Posted to tcl by dgp at Tue Apr 14 14:24:44 GMT 2015view pretty

# demo.tcl
# Call as: tclsh demo.tcl $length $width $copies $iters
lassign $argv length width copies iters
proc demo {length width copies} {
    set original [lrepeat $length [lrepeat $width {}]]
    while {[incr copies -1]} {
        set original [lmap _ $original {lrepeat $width {}}]
    }
}
while {[incr iters -1]} {
    puts [time {demo $length $width $copies}]
}

$ tclsh demo.tcl 15000 1 2000 30
5527193 microseconds per iteration
5858040 microseconds per iteration
5994792 microseconds per iteration
6113862 microseconds per iteration
6195977 microseconds per iteration
6261455 microseconds per iteration
6318572 microseconds per iteration
6356606 microseconds per iteration
6397576 microseconds per iteration
6480433 microseconds per iteration
6449891 microseconds per iteration
6454701 microseconds per iteration
6480876 microseconds per iteration
6494438 microseconds per iteration
6506500 microseconds per iteration
6516628 microseconds per iteration
6529514 microseconds per iteration
6556522 microseconds per iteration
6531511 microseconds per iteration
6546579 microseconds per iteration
6551882 microseconds per iteration
6545872 microseconds per iteration
6560726 microseconds per iteration
6555647 microseconds per iteration
6563487 microseconds per iteration
6574076 microseconds per iteration
6588759 microseconds per iteration
6582920 microseconds per iteration
6583538 microseconds per iteration

Previous demo script ran into trouble because
it failed to demo the issue if testing an 8.6.*
recent enough to optimize constant lists in bytecode.

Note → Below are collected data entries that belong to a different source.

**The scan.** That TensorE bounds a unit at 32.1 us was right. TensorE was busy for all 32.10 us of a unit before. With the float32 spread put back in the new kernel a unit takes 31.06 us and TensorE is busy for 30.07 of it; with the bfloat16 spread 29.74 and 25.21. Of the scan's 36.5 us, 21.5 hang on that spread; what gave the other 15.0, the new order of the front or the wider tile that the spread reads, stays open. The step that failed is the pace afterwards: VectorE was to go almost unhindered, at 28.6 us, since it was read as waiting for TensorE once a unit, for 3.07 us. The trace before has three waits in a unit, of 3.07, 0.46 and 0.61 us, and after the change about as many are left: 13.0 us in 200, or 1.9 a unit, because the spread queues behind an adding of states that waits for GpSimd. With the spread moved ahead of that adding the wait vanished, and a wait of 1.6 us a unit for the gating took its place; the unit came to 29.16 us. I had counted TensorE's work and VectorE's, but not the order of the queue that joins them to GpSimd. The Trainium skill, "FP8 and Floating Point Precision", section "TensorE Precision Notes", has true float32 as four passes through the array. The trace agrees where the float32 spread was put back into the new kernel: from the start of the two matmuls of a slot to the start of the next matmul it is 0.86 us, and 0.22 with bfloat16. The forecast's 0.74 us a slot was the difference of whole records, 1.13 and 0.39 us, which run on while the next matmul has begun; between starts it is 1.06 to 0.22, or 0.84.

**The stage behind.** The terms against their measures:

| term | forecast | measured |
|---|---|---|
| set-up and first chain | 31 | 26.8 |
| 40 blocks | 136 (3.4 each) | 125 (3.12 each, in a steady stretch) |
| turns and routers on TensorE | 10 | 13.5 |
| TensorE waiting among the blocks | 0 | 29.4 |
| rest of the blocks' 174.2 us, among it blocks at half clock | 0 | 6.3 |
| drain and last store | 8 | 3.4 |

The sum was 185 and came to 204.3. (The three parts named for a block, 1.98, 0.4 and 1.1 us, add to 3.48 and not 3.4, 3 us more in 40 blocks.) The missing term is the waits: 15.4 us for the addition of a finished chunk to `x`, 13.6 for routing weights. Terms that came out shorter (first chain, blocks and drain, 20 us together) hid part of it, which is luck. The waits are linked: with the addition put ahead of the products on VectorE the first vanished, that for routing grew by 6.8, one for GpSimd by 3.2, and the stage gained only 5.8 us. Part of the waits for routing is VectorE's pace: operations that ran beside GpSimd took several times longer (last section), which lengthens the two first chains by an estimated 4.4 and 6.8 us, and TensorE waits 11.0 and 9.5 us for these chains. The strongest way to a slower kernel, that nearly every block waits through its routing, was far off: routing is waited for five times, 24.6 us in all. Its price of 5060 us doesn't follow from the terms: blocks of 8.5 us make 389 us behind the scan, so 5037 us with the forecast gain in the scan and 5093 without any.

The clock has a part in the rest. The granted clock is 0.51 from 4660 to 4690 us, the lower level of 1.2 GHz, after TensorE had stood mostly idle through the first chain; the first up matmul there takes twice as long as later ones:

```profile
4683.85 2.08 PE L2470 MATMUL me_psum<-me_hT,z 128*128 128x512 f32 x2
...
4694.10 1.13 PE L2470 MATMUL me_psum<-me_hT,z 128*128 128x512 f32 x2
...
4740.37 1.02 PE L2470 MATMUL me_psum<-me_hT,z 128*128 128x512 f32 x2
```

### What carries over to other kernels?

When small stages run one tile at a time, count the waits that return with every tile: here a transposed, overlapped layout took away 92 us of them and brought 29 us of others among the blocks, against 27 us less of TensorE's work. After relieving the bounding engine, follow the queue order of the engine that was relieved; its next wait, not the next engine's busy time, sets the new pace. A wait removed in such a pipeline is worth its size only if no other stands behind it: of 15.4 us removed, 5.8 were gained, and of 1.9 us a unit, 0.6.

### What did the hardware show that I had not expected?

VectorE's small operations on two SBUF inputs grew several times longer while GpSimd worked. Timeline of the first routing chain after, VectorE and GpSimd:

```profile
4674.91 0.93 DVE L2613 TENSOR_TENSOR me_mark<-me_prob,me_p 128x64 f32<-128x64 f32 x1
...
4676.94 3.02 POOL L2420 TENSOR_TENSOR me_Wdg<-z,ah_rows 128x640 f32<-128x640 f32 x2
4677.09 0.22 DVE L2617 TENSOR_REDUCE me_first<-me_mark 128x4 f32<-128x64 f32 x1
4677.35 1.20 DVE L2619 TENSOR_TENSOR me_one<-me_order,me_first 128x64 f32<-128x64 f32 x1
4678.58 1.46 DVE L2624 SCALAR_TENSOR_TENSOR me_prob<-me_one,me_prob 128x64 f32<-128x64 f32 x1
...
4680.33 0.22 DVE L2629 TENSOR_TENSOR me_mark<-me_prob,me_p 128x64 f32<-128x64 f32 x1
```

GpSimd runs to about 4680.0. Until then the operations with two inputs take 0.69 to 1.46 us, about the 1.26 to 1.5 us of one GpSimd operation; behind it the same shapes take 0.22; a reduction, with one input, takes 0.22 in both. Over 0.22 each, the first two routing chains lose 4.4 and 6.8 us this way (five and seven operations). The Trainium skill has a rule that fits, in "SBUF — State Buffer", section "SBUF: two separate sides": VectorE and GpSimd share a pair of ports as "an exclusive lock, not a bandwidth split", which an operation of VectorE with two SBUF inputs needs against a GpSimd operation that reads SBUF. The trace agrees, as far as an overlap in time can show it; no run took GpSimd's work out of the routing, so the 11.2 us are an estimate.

The essence here is to force the zippy allocator to
allocate a large number of same-sized structs, and then
free them all back, over and over and over.  This gets
slower up to a point and then seems to stabilize.

Speculation is that when zippy first allocates memory,
it does so in a large block, and forms a free list (bucket)
out of the memory all in that block.  Drawing from that free
list is acting on localized memory, so we get cache line benefits,
etc.  When the memory is freed, it goes back into the free
lists, but perhaps not in order, and likely interleaved
with memory frees from other allocation times.  Effect is
that the free list buckets get more "fragmented" (maybe poor
term) and walking the free list tends to take longer because
more often we have to actual go out and get memory instead of
luckily finding it already in the CPU.

Don't have strong evidence for this.  Just my best guess.